When the officer's stagecoach stopped over in San Antonio, he was accosted by three secessionist army commis-sioners. Texas sided with the south, but as there had been no formal declaration of war, the policy was to allow federal soldiers to march out of the state unimpeded.
The commissioners announced that the U.S. garrison at San Antonio had already left, and that the city was under Confederate control. The lieutenant colonel must declare himself in favor of the Confederacy, or the commissioners would detain him as a prisoner of war.
The officer drew himself to attention and proudly stated that he was not a Texan, but a Virginian, and that he would decide for himself which side to take. His brave comportment must have cowed the commissioners, because they chose not to press the issue.
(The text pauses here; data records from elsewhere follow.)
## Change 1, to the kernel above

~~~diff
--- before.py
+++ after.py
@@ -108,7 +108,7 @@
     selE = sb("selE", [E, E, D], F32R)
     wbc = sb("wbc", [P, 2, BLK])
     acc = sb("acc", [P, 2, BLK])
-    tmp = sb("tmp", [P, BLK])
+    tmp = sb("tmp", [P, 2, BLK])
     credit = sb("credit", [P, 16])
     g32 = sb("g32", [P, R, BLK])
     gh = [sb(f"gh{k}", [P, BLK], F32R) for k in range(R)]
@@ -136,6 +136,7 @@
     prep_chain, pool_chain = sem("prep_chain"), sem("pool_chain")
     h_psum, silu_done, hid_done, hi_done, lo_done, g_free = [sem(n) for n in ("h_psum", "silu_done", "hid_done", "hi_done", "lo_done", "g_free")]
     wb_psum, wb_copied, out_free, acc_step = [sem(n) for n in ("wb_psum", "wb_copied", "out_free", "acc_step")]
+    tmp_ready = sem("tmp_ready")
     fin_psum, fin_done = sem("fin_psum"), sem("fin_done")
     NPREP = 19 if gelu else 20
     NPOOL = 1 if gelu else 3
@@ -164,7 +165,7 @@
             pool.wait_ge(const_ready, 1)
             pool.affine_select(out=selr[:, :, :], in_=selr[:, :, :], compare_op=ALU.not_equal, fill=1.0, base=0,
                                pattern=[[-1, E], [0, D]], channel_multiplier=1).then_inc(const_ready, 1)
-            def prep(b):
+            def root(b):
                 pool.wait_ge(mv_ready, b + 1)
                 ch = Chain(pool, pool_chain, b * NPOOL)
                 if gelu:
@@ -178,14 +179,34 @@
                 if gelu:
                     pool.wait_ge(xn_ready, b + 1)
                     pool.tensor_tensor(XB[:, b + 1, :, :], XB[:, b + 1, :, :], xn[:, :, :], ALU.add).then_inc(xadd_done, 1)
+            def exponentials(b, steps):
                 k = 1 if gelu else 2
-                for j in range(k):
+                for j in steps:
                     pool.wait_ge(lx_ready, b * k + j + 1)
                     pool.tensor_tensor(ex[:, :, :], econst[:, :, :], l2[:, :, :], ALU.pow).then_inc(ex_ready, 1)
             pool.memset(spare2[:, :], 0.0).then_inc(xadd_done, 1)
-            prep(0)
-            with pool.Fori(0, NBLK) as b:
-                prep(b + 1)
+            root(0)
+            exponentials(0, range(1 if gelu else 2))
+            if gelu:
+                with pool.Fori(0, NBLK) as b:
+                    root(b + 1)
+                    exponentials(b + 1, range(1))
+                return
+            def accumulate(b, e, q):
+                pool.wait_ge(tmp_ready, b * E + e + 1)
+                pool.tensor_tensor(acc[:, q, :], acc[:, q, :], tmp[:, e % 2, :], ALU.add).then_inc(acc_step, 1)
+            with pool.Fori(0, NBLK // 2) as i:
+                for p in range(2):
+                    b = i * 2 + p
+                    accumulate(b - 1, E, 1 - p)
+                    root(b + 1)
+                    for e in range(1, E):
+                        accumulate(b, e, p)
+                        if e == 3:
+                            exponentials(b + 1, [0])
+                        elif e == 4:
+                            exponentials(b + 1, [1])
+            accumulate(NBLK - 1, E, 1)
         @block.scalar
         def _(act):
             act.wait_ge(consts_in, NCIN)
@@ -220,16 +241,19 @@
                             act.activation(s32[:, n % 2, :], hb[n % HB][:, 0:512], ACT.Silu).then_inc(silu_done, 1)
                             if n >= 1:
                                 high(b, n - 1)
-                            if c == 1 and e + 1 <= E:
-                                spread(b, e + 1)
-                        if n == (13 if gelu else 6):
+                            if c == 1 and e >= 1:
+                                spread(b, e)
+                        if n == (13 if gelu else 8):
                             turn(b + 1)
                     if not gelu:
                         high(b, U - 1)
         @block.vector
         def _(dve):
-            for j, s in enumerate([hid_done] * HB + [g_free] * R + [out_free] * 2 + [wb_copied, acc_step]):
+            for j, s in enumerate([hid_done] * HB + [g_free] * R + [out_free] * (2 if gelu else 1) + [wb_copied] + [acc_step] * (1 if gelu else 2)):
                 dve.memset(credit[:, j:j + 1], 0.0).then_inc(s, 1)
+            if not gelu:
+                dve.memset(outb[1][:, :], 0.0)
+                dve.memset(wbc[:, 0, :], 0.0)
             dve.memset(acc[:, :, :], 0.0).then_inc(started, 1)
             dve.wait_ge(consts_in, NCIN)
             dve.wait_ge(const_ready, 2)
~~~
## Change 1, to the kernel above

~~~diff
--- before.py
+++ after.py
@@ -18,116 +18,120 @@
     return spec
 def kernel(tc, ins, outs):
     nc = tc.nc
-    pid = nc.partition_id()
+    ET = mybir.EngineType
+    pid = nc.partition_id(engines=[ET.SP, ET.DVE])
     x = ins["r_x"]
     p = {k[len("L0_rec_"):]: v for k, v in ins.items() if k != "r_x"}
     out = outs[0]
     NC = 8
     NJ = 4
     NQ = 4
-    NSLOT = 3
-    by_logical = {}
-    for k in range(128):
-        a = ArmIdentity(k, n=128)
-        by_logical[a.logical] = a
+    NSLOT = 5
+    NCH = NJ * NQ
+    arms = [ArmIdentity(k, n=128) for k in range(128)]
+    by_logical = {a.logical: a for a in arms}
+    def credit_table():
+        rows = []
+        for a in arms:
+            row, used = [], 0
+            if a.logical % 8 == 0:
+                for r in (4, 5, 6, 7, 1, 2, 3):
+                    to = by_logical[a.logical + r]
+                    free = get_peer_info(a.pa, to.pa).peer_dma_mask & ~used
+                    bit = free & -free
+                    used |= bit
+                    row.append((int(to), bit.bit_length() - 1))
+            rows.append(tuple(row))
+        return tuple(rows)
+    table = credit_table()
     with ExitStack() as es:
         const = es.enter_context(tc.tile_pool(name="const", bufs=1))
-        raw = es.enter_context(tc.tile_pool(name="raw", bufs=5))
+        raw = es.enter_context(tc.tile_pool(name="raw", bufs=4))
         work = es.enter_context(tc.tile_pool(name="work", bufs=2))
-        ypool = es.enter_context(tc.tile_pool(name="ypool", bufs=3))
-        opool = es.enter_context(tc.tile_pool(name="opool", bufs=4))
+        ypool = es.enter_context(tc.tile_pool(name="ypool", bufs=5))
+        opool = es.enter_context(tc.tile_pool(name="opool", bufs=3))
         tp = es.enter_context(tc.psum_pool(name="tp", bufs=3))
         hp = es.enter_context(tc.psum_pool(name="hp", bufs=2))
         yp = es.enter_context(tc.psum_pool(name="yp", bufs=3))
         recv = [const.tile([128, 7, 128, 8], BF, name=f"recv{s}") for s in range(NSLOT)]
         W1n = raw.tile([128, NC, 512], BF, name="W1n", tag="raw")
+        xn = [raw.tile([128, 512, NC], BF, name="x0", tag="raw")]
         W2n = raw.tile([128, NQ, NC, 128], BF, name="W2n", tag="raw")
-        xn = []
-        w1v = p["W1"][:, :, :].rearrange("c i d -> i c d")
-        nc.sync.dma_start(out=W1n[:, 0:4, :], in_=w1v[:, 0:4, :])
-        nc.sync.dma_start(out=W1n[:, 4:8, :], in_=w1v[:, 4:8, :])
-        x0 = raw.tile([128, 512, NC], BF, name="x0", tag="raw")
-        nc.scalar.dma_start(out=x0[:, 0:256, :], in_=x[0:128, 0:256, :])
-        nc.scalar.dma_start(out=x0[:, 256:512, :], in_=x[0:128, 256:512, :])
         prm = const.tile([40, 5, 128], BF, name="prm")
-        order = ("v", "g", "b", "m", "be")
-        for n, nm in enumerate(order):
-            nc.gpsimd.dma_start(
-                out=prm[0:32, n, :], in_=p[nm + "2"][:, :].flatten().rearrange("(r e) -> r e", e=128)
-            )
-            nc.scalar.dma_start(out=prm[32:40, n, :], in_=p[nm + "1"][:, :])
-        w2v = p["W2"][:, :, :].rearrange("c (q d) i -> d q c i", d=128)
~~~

He continued his journey eastward.
When he arrived in Washington D.C., General Scott offered the man the top field-command position in the Union Army. The lieutenant colonel declined, choosing allegiance to his state over his country.
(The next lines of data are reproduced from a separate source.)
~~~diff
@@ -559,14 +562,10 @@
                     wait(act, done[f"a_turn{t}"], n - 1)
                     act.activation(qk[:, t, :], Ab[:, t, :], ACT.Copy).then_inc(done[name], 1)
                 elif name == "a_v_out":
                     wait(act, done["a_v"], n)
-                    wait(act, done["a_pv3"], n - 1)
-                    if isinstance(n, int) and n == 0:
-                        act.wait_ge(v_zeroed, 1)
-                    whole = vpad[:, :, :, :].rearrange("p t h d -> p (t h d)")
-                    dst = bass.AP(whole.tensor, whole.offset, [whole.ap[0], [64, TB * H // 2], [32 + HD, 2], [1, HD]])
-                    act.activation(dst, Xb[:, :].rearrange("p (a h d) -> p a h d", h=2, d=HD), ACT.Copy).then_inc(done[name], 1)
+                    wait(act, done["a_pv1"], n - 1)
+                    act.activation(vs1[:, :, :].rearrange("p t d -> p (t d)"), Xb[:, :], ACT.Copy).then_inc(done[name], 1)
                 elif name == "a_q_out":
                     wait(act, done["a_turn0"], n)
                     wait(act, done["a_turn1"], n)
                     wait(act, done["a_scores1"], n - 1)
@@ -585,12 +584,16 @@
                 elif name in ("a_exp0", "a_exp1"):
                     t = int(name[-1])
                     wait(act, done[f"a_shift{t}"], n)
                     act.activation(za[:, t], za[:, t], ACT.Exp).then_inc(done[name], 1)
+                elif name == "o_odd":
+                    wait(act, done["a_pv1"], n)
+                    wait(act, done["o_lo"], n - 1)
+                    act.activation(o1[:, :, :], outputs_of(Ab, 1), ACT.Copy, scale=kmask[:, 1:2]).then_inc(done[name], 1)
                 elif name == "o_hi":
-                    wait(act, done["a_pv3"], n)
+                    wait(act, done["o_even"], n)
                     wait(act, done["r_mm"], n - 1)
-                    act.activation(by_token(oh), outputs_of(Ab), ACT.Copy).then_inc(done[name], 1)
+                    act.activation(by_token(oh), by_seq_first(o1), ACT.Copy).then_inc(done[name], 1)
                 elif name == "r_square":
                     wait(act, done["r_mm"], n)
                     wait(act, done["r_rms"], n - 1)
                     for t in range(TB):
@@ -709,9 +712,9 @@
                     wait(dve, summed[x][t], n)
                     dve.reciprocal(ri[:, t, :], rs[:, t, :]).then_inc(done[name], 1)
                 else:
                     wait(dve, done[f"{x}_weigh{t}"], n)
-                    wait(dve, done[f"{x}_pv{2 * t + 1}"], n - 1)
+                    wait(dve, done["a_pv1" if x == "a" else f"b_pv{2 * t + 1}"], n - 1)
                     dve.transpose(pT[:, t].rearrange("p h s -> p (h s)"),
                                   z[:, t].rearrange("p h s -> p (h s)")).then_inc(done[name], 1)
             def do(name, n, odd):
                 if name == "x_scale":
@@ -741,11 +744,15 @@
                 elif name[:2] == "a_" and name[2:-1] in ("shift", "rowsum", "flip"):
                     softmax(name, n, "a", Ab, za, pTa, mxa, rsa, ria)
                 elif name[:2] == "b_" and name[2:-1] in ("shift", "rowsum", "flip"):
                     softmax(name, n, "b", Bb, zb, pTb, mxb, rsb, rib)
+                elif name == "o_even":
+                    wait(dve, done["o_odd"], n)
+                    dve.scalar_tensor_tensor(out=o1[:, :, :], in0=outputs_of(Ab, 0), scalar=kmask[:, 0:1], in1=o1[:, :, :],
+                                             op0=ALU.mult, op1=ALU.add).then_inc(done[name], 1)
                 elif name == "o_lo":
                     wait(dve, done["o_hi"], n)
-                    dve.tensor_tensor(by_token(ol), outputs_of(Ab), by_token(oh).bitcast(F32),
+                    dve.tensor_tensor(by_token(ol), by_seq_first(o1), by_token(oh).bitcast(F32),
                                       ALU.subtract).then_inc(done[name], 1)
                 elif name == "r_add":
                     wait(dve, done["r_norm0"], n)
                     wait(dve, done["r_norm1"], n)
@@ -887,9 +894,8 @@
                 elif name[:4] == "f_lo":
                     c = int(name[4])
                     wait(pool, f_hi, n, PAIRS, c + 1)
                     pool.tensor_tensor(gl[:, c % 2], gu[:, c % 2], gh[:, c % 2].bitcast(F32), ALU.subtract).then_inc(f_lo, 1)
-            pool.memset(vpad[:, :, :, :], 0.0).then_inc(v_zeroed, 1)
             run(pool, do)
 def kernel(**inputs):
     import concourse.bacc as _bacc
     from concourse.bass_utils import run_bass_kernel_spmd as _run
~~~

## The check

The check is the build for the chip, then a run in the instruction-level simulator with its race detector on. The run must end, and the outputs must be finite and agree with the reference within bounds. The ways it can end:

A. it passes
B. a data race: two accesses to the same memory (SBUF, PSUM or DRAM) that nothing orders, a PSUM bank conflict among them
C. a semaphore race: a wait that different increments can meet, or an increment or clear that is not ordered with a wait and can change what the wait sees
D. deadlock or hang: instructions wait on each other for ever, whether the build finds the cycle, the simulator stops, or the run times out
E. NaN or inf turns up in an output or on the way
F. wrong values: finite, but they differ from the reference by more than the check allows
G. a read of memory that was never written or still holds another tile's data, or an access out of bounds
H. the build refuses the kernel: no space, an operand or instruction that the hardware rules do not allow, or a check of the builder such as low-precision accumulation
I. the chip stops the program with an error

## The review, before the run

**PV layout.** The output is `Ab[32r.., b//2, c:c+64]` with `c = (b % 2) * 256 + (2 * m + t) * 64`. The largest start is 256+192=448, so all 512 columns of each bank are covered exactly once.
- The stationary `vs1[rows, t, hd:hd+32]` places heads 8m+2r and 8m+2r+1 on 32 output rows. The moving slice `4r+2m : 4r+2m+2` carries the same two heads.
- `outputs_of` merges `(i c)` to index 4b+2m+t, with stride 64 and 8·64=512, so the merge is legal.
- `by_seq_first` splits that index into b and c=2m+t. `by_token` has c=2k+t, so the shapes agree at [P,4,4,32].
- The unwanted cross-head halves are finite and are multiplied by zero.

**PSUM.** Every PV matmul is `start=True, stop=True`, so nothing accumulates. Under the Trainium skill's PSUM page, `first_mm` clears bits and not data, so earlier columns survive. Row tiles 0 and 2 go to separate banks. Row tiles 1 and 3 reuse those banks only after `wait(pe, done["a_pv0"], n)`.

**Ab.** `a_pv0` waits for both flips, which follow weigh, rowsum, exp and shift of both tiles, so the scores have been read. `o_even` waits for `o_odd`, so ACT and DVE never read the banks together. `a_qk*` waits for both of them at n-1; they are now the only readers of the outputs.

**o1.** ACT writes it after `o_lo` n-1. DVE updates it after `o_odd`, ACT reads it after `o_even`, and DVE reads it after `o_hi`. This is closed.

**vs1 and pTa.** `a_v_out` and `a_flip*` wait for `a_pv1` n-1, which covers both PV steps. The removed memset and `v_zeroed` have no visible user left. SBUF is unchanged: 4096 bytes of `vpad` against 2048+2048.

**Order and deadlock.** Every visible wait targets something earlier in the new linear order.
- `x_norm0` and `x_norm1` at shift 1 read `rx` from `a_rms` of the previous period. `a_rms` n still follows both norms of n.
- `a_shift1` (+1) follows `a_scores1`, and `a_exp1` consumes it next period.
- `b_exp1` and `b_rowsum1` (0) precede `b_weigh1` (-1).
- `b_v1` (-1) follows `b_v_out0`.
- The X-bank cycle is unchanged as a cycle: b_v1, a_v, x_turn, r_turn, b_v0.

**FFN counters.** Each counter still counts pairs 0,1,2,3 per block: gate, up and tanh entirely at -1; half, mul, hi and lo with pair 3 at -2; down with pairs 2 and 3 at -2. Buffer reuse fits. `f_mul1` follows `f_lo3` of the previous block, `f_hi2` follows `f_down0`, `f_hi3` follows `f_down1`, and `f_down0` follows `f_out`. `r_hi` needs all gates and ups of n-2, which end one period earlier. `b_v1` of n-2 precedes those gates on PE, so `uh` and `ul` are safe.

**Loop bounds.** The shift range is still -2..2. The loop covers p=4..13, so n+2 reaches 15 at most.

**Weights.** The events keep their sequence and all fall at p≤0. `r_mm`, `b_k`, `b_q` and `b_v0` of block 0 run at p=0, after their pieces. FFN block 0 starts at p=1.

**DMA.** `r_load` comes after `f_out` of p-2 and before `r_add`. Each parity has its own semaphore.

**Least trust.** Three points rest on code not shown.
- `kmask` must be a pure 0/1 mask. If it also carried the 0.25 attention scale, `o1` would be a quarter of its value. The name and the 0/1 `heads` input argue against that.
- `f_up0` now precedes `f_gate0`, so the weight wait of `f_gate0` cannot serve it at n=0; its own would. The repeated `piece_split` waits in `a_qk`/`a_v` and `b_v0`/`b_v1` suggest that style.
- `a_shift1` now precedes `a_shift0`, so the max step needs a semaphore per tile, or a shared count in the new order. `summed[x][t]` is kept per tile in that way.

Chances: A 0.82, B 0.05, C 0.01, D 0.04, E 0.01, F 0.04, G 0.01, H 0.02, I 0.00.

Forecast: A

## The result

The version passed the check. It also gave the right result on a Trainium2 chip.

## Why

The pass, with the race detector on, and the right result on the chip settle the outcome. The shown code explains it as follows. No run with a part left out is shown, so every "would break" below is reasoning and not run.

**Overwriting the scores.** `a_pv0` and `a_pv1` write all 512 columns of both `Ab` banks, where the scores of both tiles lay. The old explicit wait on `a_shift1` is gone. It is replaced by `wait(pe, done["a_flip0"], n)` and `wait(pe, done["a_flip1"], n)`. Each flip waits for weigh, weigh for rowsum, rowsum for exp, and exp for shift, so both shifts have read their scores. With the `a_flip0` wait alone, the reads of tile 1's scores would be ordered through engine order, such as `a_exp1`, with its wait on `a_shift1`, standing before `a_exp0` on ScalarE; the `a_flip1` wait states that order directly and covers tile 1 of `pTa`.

Had those commissioners in San Antonio imprisoned that lieutenant colonel, the Civil War would have been a very different. That lieutenant colonel was Robert E. Lee, and his decision to align himself with the south profoundly affected the course of American history.
What if Robert E. Lee had moldered in a Confederate POW Camp for the entire period of the Civil War?
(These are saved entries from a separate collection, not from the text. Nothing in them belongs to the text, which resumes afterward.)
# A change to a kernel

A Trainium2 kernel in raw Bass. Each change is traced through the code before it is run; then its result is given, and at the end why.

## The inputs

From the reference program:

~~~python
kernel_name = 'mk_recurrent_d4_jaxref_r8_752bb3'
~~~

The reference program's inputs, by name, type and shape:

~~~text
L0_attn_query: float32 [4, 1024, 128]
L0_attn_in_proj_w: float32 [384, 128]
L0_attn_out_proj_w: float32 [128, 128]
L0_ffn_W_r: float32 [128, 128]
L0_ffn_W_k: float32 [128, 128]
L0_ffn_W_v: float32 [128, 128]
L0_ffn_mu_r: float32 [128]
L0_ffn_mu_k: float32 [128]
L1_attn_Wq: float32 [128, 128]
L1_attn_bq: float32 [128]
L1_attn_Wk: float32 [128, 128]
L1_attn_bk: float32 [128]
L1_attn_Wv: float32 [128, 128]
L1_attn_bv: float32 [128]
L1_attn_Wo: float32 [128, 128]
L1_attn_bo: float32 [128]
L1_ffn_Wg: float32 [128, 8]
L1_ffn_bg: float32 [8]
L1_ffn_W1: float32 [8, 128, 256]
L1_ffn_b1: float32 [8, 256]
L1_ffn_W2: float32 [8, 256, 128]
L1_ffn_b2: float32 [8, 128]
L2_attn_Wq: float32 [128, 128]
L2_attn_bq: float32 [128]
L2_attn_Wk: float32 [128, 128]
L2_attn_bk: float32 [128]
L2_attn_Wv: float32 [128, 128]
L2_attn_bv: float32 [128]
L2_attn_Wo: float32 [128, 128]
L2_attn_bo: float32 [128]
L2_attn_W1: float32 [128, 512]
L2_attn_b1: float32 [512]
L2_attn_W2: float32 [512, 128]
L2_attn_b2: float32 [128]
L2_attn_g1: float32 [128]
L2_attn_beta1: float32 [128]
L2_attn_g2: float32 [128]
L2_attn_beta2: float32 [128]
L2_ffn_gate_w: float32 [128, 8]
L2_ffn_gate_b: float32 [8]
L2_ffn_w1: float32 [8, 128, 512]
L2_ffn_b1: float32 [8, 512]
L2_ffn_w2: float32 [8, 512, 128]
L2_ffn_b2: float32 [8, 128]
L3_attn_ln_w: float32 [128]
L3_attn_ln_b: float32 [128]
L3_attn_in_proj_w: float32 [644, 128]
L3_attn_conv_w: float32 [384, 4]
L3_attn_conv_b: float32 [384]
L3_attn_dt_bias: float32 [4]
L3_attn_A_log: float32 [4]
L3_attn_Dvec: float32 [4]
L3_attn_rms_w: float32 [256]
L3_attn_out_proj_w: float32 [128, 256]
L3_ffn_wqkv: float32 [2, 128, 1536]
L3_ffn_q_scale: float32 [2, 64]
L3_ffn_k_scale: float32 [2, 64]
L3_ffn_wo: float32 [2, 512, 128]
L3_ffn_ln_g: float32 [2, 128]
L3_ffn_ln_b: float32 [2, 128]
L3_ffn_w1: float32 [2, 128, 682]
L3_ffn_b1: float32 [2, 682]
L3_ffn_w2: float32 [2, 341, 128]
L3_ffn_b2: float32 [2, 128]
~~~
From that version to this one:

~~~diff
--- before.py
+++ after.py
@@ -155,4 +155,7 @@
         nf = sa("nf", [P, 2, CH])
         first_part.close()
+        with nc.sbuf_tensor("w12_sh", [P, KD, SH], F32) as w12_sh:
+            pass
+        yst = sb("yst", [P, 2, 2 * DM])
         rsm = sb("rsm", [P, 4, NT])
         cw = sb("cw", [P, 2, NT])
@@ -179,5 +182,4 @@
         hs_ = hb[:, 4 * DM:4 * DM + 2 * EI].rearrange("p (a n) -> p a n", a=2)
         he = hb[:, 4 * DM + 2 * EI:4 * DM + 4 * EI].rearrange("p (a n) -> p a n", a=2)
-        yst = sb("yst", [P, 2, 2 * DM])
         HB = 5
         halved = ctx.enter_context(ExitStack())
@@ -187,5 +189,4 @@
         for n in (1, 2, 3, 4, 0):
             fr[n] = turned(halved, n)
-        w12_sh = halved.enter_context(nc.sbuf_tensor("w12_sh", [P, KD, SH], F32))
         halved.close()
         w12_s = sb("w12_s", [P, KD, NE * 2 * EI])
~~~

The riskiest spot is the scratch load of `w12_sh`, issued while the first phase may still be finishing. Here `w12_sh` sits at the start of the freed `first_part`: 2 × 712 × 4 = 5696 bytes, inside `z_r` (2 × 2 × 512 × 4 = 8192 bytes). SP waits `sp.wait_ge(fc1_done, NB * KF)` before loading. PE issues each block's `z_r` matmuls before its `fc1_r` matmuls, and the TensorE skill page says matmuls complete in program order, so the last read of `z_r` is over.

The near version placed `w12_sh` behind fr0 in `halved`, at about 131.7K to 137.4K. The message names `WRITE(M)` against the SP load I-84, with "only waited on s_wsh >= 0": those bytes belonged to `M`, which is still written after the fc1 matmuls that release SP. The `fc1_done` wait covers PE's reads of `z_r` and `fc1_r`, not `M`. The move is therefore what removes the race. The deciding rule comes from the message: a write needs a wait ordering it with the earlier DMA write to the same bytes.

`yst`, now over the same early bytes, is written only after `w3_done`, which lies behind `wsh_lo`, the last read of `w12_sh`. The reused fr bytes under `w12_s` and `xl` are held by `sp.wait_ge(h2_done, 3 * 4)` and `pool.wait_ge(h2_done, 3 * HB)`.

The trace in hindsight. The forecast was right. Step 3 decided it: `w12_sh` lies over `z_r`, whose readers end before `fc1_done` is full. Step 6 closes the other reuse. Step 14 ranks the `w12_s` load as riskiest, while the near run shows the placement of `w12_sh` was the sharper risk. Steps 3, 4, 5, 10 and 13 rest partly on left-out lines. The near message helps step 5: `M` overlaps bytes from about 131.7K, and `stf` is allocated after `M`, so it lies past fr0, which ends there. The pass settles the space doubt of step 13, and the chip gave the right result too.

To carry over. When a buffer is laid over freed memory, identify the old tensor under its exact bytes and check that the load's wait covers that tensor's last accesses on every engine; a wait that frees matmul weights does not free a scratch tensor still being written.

Such 'what ifs' are the fodder of alternative histories, those works of fiction in which events play out differently than actually happened. In these novels, the South wins the war, or slaves revolt on their own and now fight both North and South, or Europe intercedes for one side or the other. The stream of history jumps its course and nothing is as we know it.
What if you woke one day to find an enemy army camped on your property?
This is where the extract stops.